Reflecting on the idea of coziness, I see people creating it in different, though interconnected, spheres of daily life.

How to Connect With Others

Connecting with loved ones, friends, and others contributes to a sense of security, comfort, and joy for most of us. It helps to conquer the dark-season blues (aka seasonal affective disorder).

Yes, COVID has made it challenging for some us to have face-to-face human connection—and also exposed the sometimes-rough edges of family “closeness” during in-home quarantine! Chatting in person outdoors at a 10- to 12-foot distance for “driveway dining,” exercising outside, or while our dogs romp in the local dog park becomes less feasible during the colder months.

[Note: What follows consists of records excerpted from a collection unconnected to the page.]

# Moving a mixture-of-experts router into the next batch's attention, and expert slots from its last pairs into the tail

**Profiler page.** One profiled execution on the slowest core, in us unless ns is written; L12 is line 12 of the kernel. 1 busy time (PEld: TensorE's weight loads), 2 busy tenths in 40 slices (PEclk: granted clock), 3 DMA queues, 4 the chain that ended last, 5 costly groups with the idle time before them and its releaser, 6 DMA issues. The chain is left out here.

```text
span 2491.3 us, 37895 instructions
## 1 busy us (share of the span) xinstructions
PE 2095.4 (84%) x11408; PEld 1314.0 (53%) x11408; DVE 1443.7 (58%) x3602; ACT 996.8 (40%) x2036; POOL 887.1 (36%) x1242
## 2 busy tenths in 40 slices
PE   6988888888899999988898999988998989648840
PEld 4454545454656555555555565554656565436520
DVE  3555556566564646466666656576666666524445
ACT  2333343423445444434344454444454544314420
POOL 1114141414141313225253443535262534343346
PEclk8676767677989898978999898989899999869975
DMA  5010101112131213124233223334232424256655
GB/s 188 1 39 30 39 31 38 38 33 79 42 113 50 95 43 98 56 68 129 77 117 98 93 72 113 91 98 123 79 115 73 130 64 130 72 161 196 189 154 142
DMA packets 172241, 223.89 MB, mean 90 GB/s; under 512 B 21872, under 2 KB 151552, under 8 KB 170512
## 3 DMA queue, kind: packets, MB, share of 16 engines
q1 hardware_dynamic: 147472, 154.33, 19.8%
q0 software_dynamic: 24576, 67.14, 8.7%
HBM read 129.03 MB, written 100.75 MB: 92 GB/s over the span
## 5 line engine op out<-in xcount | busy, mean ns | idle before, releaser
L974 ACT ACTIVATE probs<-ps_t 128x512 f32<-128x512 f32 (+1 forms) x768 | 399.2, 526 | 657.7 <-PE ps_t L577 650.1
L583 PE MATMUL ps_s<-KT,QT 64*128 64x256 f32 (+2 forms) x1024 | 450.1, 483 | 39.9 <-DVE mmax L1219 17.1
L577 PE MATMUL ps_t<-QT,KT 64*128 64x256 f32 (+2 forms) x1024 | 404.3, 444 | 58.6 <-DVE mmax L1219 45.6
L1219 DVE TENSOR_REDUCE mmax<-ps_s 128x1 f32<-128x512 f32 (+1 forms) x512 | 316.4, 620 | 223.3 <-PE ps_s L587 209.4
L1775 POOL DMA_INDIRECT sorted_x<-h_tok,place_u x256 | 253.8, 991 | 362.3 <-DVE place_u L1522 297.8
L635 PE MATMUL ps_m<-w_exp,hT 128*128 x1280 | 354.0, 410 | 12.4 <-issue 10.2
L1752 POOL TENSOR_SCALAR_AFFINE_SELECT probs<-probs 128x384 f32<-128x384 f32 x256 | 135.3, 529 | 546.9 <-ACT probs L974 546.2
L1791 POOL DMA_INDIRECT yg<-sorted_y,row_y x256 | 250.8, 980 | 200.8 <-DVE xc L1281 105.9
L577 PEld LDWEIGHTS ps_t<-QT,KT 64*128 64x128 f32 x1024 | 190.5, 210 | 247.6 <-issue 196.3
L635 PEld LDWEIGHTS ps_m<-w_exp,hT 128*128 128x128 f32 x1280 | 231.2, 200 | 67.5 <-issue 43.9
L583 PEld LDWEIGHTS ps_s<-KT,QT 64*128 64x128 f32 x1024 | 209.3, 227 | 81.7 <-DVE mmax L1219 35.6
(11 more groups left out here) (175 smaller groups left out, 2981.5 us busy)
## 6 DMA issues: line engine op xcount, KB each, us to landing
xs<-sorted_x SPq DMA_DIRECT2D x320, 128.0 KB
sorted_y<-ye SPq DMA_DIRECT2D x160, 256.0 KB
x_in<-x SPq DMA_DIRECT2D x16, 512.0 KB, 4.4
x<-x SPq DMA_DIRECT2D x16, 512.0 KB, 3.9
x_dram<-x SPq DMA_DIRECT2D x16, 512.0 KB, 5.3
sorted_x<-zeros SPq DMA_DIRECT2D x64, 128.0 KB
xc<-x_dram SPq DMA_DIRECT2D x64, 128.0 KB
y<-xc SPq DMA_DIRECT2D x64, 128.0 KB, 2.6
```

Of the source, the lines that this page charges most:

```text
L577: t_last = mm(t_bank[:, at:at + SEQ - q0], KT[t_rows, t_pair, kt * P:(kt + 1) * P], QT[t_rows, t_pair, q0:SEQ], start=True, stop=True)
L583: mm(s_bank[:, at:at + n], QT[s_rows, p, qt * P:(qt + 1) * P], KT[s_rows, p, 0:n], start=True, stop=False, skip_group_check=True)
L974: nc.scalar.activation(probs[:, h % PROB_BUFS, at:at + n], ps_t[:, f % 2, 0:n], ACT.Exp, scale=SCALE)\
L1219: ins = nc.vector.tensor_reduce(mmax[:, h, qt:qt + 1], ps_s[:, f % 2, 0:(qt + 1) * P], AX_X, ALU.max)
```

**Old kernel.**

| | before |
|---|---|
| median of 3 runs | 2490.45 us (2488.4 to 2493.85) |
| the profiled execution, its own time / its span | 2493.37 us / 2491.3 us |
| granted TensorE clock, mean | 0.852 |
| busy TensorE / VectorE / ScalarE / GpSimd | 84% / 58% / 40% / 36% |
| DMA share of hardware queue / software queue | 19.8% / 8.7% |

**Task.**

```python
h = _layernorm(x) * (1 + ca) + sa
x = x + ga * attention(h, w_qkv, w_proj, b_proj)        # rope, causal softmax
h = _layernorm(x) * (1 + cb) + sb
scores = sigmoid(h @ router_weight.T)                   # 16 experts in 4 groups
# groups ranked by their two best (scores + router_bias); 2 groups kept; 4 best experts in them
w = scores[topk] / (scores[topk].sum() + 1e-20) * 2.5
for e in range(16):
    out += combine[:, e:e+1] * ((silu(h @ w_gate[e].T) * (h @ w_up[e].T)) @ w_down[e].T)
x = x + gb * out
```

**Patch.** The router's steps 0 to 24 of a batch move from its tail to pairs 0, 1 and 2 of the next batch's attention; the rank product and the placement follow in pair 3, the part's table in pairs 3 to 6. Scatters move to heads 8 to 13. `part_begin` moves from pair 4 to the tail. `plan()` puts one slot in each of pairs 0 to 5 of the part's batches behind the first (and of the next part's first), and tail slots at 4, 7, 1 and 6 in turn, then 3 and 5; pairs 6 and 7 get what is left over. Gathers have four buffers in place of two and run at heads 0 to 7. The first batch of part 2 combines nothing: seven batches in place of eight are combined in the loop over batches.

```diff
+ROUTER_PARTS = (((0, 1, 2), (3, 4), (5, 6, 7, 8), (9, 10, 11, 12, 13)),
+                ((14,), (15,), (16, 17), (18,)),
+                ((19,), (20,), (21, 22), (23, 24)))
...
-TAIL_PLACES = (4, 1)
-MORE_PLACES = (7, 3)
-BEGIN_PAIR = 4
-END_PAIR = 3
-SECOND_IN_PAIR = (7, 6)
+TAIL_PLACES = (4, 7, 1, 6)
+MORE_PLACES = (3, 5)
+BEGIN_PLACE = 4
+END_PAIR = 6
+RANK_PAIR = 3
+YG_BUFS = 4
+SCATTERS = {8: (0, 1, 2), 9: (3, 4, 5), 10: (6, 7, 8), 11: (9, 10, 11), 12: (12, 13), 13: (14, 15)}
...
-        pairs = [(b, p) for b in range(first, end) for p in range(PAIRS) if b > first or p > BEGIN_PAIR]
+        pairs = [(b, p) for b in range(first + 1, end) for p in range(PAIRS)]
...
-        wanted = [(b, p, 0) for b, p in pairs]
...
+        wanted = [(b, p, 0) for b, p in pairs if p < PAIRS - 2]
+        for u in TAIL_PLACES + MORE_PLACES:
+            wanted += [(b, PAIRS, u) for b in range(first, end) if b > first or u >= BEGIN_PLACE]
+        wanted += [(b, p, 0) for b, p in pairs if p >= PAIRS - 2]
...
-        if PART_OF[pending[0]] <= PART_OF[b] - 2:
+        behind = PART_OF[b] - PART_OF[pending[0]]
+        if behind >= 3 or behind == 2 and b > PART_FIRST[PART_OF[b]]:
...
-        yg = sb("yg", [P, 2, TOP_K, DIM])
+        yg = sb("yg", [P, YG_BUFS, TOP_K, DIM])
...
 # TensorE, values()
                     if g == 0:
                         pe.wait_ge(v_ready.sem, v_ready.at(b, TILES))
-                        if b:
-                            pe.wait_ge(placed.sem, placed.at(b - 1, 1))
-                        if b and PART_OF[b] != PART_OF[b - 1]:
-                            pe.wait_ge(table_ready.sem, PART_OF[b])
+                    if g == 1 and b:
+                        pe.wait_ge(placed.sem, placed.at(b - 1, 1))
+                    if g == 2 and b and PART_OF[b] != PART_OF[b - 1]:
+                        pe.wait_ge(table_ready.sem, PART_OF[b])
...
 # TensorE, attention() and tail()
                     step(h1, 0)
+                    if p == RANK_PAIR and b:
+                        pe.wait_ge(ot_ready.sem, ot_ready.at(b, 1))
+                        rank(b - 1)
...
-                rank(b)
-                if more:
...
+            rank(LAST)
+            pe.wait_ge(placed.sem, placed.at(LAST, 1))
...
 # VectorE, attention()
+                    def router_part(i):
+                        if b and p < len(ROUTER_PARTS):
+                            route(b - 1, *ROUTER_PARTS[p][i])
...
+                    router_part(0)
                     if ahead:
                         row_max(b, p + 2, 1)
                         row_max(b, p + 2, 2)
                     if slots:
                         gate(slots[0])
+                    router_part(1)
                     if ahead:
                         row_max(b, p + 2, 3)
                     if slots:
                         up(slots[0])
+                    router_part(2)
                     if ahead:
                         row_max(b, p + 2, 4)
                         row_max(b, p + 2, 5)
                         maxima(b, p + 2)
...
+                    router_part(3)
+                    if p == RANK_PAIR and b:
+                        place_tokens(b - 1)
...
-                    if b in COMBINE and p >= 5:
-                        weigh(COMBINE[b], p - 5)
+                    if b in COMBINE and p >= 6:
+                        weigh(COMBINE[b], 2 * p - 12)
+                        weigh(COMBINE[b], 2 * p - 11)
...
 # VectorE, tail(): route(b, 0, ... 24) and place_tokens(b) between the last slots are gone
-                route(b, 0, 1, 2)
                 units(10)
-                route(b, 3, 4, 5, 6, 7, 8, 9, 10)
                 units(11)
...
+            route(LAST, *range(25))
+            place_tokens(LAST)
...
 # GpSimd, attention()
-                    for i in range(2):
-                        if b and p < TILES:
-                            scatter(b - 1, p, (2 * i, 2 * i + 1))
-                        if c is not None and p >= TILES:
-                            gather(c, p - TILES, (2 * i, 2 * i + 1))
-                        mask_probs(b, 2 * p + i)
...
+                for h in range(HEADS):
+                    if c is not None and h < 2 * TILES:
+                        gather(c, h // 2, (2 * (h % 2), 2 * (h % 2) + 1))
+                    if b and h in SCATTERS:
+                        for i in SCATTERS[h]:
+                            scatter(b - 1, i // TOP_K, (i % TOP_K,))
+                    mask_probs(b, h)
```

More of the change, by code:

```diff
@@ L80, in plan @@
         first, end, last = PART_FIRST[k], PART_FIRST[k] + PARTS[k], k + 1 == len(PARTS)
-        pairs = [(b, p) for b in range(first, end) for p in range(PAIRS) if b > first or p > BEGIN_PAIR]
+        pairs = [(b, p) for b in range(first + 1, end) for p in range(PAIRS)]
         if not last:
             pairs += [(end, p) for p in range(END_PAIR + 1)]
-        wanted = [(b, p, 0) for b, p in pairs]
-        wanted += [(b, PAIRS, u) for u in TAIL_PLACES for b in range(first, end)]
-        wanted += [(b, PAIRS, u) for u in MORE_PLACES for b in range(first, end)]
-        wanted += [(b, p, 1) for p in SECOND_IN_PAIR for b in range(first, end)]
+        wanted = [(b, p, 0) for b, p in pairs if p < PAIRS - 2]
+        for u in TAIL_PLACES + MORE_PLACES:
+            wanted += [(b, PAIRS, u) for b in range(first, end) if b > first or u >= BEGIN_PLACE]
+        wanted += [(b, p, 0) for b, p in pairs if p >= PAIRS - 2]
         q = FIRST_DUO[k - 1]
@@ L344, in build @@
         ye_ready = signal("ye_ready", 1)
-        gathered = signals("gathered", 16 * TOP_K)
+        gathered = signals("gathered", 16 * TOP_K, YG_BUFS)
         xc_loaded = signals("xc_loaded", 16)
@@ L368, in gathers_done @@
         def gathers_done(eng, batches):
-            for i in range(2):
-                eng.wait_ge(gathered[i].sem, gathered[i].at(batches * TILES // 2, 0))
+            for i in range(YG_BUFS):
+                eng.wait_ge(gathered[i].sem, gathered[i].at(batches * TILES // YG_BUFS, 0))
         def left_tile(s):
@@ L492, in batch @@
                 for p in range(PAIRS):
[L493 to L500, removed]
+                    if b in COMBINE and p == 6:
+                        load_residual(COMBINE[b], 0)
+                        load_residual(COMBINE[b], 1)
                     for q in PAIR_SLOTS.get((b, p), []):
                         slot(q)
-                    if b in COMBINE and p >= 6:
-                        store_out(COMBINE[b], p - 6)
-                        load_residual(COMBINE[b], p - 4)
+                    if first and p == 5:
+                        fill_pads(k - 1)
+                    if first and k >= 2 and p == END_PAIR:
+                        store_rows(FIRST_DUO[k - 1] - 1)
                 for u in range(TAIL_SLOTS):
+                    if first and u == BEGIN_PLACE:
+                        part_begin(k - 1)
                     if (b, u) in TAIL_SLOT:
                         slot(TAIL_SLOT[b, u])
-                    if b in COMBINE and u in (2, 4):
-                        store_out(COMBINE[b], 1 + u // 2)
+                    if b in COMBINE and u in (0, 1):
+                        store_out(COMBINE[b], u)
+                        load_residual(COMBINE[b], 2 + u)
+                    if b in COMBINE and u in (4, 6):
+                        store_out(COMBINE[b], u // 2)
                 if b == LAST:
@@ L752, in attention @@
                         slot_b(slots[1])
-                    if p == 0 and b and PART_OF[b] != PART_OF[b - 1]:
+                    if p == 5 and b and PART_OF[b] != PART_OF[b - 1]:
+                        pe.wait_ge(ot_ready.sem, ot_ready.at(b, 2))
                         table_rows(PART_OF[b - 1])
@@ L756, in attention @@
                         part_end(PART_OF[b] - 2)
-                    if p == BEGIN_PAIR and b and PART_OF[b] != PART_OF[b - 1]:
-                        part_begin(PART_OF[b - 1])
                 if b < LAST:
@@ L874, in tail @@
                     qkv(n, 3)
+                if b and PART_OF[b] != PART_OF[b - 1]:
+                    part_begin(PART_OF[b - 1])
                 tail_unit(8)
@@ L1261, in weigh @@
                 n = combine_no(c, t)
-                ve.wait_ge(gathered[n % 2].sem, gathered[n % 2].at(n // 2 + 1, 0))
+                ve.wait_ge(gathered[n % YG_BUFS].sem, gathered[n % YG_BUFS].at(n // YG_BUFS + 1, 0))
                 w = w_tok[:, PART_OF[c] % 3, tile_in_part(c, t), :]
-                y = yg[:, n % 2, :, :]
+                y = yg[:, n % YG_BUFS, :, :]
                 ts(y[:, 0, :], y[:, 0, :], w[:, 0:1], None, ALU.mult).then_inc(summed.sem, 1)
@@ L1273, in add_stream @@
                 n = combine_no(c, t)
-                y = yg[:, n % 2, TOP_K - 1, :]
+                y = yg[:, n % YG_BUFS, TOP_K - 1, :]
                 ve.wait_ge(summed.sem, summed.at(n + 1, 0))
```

However, virtual get-togethers through a video-conferencing platform have offered many of us a lifeline for connecting with loved ones, meeting with healthcare professionals, managing our work lives, and enabling millions of children to attend virtual school. Book clubs, quilting guilds, and "knit-alongs" have continued meeting and socializing virtually.

  • Some friends have a weekly dinner via Zoom, enjoying food and drinks with each other. It may seem awkward at first but you soon forget about the screen and enjoy some of the same conversations and laughter that you did in person. Other families hold a weekly church service, chatting afterwards over coffee just as they would in person. Try something like this!
  • Encourage family and friends to share videos and photos by sharing your own. I've purchased a camera and discovering the joy of photography.  I’ve loved seeing videos/photos of people’s first attempts at cooking from scratch, baking bread, home barbering, dog grooming, home repairs gone awry, and more. 
  • Despite its flaws, I love Twitter, and have valued it especially during the pandemic. I follow folks who have perspectives both similar to and different from mine, as well as many people with deep expertise in a variety of specialties: nature photography, gardening, politics, and medicine. They answer my questions or point me to sources who can, and link me to interesting articles, scientific studies, and other interesting people.
  • I enjoy the way social media generates spontaneous discussions and friendships. It also links to live debates and workshops. Last summer, I participated in a Twitter short course on backyard fruit-growing, a weekly series of videos showing a Cooperative Extension fruit specialist talking about various fruits growing around his Mississippi home. So much fun! And I could follow up with questions to the specialist.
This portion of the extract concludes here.